Zawadi Books: Longtime Black-Owned Business Boosts Reading
Buffalo is home to one of the longest-operated independent black-owned businesses in the country, Zawadi Books. Kenneth and Sharon Holley have plied their trade as booksellers for over 40 years, in an earlier incarnation as Harambee Books, and for the past five years, under the name “Zawadi”—Swahili for “gift”—at 1382 Jefferson Ave. Hours are Wednesday, Friday, and Saturday, 12 – 4 pm.
Zawadi Books owners, Sharon and Kenneth Holley
Situated in the front of a house in East Buffalo’s main commercial thoroughfare, the bookstore is crammed full of tomes and artistic treasures “that are by and about people of African descent,” according to Sharon, a former librarian. In fact, she and her husband of 45 years, Kenneth, met while both were working at a local public library. She advanced in the library system, and he became an administrator for a community services agency. While working full-time at their other jobs, the Holleys managed to indulge their passion for books—and service to the Black community—with a little side book business.
They raised three daughters—Nzinga, Asantewa, and Makeda—along the way, enlisting their help as they visited other cities for such events as Juneteenth, traveling vendors setting up pop-ups where their books were on display, for sale to a wider readership.
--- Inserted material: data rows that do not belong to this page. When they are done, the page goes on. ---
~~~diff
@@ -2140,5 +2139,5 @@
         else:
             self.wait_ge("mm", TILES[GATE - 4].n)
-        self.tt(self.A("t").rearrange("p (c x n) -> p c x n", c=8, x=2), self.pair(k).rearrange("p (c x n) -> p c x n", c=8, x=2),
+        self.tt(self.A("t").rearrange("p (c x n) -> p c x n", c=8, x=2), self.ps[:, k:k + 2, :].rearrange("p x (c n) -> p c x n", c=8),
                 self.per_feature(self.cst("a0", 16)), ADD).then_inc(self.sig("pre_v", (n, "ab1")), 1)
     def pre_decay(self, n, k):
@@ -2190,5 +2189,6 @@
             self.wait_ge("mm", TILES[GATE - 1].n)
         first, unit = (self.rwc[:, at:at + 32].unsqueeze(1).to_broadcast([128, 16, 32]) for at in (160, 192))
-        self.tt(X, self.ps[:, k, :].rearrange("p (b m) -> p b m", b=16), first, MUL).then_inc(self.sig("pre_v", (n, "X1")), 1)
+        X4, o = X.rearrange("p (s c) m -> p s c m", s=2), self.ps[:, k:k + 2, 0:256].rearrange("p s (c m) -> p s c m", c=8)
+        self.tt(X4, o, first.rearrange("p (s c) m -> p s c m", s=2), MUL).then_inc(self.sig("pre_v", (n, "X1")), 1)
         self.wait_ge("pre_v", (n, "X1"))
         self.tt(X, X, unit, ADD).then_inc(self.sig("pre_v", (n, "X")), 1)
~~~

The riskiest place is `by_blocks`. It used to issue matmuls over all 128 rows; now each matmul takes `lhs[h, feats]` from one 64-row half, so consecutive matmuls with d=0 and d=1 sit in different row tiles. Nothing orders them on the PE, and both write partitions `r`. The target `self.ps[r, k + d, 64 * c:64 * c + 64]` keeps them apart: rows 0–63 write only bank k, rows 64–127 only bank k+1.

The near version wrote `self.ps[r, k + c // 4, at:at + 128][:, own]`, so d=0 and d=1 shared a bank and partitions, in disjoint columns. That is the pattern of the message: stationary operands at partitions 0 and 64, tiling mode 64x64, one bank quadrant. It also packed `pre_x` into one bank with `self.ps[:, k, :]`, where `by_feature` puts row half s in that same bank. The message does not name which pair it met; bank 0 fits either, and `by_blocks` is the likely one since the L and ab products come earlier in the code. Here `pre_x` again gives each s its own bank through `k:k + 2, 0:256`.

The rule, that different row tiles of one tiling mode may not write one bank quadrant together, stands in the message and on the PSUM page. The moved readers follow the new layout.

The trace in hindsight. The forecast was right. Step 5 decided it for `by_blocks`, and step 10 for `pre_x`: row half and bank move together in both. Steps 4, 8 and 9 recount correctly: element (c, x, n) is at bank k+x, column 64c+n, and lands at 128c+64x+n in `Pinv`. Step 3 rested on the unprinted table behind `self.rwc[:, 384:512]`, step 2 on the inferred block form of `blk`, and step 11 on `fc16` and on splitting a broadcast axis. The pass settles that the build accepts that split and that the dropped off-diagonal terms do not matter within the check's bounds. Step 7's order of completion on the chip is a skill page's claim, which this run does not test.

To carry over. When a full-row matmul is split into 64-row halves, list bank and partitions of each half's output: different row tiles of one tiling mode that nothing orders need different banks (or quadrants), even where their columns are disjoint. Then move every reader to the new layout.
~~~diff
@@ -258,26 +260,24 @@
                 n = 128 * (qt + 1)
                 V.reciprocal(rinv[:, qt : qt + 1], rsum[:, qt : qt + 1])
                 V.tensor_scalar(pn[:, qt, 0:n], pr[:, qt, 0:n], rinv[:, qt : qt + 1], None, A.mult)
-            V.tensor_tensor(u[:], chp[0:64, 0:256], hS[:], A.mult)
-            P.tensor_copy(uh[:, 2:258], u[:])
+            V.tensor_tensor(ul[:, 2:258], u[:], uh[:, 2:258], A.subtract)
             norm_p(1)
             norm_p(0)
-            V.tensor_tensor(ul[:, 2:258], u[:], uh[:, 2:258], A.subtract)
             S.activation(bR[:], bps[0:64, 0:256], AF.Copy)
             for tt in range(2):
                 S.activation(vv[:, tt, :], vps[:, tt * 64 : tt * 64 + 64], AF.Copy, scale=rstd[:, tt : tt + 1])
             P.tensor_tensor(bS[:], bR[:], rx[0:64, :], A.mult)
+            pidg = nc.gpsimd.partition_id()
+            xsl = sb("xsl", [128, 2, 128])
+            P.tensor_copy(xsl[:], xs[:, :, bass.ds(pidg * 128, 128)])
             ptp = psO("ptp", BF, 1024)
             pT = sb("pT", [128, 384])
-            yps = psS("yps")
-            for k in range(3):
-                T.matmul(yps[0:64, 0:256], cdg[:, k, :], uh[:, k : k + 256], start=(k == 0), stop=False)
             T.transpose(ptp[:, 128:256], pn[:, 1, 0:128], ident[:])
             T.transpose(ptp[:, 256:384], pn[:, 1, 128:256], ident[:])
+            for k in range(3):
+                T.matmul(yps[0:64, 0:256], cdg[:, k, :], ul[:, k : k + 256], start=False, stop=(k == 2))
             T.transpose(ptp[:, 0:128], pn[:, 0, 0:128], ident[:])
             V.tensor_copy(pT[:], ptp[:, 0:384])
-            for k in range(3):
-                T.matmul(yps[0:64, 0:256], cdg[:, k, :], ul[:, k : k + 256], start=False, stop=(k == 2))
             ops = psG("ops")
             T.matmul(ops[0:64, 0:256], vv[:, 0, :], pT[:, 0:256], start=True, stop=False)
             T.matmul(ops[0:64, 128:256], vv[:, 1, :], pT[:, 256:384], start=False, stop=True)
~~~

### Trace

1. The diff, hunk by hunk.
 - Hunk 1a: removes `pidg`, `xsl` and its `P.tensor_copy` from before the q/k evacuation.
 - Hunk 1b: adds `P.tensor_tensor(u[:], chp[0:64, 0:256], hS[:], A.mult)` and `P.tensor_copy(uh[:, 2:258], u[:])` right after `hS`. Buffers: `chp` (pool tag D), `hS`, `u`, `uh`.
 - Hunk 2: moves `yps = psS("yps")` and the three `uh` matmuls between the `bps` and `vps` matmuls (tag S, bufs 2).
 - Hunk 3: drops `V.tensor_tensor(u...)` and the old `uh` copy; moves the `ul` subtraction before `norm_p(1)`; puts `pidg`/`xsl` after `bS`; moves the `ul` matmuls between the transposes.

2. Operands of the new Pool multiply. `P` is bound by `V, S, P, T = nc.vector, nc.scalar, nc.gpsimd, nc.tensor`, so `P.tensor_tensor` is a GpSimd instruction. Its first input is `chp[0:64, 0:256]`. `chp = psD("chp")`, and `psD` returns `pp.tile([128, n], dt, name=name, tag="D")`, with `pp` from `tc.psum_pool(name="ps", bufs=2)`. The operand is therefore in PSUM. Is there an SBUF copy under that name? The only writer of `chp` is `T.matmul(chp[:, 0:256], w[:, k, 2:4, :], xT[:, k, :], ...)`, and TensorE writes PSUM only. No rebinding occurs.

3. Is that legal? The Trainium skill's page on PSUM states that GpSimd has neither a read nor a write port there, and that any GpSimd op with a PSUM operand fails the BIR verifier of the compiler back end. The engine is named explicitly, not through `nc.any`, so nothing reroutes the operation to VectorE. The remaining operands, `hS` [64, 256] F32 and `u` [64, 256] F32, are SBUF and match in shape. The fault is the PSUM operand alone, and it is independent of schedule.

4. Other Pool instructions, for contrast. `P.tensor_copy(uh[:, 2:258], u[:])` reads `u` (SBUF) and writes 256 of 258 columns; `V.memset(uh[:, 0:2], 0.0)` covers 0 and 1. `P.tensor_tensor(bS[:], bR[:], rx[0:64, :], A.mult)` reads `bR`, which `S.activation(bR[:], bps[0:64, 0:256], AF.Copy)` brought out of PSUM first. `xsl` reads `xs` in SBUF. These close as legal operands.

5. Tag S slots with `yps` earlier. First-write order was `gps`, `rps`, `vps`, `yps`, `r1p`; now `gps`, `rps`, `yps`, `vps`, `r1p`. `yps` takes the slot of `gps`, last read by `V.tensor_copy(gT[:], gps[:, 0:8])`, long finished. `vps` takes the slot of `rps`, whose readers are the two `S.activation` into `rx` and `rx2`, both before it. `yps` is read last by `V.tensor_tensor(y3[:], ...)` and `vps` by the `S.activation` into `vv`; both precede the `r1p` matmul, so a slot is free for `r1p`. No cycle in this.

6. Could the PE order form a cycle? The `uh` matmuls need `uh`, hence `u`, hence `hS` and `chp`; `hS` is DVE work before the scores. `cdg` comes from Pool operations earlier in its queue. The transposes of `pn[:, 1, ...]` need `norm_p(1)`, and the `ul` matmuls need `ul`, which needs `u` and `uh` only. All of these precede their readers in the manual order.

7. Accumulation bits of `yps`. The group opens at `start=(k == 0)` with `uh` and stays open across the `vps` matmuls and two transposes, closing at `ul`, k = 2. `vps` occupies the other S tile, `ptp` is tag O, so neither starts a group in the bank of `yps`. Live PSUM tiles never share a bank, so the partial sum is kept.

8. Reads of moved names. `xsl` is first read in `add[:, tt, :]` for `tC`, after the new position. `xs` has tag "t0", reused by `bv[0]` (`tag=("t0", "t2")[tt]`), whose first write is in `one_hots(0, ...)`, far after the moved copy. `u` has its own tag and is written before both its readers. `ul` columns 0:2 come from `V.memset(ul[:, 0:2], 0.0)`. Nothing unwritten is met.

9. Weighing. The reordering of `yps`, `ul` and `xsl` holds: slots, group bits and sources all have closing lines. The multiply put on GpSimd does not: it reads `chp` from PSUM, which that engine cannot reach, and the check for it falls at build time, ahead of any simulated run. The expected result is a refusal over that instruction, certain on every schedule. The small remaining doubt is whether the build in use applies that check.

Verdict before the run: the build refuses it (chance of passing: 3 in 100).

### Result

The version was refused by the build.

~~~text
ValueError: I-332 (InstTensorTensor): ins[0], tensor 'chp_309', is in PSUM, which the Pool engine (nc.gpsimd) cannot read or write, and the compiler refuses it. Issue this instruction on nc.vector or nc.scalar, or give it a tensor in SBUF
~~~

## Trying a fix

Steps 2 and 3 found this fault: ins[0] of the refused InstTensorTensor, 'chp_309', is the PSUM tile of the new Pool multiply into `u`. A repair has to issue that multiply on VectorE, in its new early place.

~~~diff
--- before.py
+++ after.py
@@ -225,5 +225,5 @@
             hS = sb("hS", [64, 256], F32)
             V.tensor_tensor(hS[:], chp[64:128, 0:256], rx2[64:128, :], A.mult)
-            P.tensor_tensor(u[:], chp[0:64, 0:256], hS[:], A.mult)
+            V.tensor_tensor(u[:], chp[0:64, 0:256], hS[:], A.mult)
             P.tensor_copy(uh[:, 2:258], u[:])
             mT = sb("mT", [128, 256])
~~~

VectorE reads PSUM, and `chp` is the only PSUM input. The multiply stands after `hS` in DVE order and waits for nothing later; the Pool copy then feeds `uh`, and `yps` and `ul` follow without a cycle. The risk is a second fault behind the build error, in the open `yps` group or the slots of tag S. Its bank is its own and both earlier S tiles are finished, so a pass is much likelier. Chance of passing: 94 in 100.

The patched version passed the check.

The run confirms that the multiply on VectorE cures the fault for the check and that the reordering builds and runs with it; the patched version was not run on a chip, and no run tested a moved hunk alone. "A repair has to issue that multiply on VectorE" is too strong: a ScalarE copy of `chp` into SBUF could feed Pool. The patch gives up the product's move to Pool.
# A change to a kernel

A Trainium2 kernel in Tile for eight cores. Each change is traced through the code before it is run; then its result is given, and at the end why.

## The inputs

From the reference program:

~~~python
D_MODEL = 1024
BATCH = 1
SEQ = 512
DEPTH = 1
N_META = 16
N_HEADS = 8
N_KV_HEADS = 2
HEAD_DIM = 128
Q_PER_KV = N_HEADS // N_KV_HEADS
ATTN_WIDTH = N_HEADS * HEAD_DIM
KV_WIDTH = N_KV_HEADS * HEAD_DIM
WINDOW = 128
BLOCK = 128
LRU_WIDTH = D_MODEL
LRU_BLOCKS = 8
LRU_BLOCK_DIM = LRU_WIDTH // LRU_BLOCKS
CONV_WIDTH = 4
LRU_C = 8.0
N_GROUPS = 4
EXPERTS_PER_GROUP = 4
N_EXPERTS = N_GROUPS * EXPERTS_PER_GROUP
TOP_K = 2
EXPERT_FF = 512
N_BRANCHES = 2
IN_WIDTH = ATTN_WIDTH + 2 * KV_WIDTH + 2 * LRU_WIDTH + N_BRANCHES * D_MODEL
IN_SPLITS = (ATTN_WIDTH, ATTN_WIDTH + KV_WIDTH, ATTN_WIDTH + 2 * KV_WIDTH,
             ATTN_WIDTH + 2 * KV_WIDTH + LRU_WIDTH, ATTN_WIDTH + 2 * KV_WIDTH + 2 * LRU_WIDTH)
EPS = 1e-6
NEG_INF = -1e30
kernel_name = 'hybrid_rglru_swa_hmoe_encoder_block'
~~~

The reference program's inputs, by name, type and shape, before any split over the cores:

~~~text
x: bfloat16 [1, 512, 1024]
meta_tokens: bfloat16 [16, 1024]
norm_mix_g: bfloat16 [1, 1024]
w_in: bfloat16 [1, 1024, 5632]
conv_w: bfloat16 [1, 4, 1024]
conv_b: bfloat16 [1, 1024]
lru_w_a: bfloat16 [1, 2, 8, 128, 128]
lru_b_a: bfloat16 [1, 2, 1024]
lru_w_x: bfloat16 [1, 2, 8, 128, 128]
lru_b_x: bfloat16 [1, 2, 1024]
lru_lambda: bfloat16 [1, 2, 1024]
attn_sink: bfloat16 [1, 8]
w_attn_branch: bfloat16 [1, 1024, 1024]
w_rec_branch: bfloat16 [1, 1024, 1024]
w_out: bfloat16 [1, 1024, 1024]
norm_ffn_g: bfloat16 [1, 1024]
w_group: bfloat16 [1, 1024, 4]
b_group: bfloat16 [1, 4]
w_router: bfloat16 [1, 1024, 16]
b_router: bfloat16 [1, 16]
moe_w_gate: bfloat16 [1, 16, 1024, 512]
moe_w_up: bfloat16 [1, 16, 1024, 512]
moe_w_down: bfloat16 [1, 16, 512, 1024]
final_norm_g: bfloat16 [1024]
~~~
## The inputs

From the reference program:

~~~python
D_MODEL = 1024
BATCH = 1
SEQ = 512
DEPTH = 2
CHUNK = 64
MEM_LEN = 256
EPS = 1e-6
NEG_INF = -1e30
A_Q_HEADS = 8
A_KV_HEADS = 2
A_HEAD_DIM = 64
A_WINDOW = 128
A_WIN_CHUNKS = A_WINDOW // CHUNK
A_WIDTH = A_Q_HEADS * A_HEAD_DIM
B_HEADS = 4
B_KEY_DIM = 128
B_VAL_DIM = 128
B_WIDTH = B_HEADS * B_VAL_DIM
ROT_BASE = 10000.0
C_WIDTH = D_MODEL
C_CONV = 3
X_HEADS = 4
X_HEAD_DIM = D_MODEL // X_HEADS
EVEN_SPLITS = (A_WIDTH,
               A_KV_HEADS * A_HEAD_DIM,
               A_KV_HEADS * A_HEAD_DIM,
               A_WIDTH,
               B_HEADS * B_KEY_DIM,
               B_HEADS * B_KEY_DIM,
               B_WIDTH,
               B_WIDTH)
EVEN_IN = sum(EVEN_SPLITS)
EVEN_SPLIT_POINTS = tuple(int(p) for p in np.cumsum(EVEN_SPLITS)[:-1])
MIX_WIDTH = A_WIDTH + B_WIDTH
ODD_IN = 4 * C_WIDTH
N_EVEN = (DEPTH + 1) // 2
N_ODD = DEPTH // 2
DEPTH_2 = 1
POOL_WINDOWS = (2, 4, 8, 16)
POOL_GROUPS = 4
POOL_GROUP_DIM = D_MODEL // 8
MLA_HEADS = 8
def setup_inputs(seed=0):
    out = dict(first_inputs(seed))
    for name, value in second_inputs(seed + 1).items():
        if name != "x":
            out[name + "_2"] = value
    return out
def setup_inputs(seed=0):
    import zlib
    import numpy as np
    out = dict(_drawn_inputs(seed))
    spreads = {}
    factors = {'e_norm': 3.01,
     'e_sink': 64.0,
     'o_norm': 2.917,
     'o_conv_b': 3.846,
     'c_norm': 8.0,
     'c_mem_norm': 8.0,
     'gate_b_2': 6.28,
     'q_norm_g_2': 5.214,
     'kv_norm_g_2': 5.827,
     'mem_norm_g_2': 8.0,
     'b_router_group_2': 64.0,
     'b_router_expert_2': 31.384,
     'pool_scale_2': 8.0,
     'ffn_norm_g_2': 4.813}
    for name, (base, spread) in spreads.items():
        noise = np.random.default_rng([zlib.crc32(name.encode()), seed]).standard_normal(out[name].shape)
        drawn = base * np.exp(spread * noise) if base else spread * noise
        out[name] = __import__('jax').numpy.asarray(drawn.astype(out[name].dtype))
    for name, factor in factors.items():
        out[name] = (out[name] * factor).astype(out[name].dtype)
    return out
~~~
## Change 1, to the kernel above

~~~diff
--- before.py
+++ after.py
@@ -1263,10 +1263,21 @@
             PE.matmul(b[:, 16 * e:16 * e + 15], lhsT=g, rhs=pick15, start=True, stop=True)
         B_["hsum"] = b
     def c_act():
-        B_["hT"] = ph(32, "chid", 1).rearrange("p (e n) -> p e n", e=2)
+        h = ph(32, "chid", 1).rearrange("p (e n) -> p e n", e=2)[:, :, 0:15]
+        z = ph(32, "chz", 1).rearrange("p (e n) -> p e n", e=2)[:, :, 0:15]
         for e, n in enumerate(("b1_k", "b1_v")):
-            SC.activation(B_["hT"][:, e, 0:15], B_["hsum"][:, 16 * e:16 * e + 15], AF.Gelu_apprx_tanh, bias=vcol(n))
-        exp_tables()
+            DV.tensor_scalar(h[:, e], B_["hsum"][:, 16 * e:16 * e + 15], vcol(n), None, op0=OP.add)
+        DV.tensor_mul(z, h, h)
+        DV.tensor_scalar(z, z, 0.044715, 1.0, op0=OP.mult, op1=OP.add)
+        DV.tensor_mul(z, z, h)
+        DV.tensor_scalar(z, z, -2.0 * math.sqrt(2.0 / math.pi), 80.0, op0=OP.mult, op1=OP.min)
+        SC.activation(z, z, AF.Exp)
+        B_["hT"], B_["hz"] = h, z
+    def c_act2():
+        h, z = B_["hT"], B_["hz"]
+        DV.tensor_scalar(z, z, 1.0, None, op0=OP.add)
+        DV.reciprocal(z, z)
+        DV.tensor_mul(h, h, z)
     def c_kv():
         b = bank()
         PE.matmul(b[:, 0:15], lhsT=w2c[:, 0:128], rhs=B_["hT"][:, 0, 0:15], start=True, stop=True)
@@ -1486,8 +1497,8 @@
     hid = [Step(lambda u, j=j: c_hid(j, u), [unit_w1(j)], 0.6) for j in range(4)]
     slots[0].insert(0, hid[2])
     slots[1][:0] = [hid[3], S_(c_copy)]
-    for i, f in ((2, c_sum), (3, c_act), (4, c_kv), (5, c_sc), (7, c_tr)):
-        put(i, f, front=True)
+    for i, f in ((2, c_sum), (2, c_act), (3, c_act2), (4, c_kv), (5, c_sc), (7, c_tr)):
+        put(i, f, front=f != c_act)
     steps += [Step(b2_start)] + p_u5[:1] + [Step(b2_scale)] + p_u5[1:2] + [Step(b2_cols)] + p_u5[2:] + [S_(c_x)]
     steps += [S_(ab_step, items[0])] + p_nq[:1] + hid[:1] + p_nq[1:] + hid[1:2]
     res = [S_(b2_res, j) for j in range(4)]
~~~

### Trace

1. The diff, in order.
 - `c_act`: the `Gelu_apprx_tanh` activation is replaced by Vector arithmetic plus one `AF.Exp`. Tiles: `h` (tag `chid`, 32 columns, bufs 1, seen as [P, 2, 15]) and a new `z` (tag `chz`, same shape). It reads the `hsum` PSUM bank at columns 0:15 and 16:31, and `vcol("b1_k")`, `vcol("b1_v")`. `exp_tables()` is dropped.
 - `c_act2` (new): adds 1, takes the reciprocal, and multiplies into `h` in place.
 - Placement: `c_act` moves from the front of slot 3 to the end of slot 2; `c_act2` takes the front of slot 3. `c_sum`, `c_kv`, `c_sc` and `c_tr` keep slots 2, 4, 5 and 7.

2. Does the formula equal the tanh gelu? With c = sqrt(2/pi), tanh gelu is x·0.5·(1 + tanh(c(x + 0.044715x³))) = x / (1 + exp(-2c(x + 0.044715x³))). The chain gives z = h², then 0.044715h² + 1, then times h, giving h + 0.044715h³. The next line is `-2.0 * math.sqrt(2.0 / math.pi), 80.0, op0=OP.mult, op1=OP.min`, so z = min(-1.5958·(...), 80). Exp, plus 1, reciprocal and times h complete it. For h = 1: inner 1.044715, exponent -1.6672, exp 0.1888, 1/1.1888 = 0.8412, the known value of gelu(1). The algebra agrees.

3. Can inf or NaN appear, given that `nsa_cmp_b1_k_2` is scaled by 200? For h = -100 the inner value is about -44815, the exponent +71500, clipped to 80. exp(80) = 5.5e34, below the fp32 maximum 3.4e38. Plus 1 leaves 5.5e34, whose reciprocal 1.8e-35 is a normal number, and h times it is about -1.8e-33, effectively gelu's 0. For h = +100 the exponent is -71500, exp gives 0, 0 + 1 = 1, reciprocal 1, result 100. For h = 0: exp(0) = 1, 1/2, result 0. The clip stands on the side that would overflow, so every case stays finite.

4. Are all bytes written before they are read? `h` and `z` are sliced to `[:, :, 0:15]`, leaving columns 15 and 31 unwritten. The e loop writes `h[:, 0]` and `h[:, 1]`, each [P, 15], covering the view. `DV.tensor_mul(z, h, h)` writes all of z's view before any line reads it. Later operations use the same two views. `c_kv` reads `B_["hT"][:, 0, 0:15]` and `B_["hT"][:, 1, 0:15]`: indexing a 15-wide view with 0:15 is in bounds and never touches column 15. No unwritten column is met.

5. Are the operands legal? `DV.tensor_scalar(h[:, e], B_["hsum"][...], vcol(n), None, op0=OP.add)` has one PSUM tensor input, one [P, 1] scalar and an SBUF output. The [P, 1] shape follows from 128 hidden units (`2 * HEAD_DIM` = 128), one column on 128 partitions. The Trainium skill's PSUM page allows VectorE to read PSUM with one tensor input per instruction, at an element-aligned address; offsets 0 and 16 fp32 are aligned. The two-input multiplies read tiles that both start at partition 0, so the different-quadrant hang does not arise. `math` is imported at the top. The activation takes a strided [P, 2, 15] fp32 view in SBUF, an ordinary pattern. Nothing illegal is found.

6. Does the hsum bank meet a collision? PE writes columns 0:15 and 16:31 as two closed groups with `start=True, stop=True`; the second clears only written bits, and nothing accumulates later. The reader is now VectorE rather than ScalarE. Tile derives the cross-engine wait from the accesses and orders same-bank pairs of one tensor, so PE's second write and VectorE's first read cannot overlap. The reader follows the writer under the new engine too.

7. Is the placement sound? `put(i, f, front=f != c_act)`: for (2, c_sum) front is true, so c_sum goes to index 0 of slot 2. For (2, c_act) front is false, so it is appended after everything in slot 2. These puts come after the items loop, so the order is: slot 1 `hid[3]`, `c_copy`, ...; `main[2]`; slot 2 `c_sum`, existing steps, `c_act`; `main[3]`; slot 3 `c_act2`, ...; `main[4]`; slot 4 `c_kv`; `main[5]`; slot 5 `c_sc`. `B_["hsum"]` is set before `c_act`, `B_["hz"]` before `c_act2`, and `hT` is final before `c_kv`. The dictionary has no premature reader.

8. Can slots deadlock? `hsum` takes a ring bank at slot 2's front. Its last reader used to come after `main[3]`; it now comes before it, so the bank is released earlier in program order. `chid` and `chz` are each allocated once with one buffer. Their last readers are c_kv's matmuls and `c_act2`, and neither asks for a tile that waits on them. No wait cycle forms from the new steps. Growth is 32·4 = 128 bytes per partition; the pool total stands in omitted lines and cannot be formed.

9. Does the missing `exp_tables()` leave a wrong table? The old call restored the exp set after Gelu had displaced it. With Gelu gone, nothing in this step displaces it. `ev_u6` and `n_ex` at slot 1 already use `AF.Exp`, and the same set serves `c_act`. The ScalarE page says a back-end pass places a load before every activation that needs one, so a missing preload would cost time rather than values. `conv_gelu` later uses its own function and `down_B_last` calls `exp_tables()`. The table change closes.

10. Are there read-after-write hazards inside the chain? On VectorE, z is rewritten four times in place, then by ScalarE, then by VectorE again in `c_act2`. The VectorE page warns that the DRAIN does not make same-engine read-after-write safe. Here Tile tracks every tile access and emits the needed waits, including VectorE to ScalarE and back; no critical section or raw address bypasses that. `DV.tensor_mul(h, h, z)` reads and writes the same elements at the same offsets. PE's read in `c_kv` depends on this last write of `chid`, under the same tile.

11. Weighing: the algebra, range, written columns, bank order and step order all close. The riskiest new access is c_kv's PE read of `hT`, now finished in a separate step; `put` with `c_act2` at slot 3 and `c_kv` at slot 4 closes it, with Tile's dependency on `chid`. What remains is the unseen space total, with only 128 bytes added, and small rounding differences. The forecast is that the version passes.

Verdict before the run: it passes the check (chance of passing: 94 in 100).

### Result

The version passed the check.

“The girls hauled and unpacked books, set up displays, and learned to count money,” Kenneth recalls. It was a fun family adventure, and they learned, as he did from an early age, to enjoy reading. Though it was once an illegal activity for Blacks to read, books were always coveted, and sometimes purloined, if necessary.
“Reading has always been a part of our history,” he notes. “I grew up in a family of readers. I remember my mother would buy bags of books from the Goodwill store for my father to read. I saw the pleasure he took from books.” When they had their own family, Kenneth and Sharon continued the tradition of reading for entertainment as well as education. “We always had books in our home,” says Sharon. Now the proud grandparents of six, the Holleys continue to share that love with young ones. Holley offspring are well-acquainted, for example, with the Kwanzaa (the annual celebration of African-American culture) tradition of the gift of a book.
Surviving the pandemic has been a challenge for most businesses, and the Holleys closed their doors, from March to July, in 2020. Their online presence was practically nonexistent, but they did see a surge in phone orders from mid-March through April, and continued on with curbside pickup. Many of the titles they stock—from histories to classics of Black literature which are hard to find or out-of-print— “we were carrying before Black Lives Matter ever started,” notes Kenneth.
In addition to current popular fiction and non-fiction, Zawadi shoppers can find poetry, genealogy, cookbooks, young adult books, a local authors section, greeting cards, artwork, T-shirts, and seasonal items, as well as an array of strikingly-illustrated books for children “that give positive images—where they can see themselves,” adds Sharon, who is also an accomplished storyteller. She and her colleague Karima Amin founded Tradition-Keepers: Black Storytellers of Western New York.
Zawadi Books is part of a national Black Bookstore Collective, which has been meeting regularly on ZOOM. Newer owners are looking at this as a business, their primary source of income, and that’s fine with Kenneth, but it was never the Holley way. Their store functions as a community center, and they are grateful for the support they’ve received over these many years. They do have plans to use some of the stimulus funds coming their way as minority-owned business owners to upgrade their online presence.
And they will continue to do what they do best, pass on a love of reading to a younger generation, and encourage folks to keep reading. As official Zawadi t-shirts proclaim: What you read matters.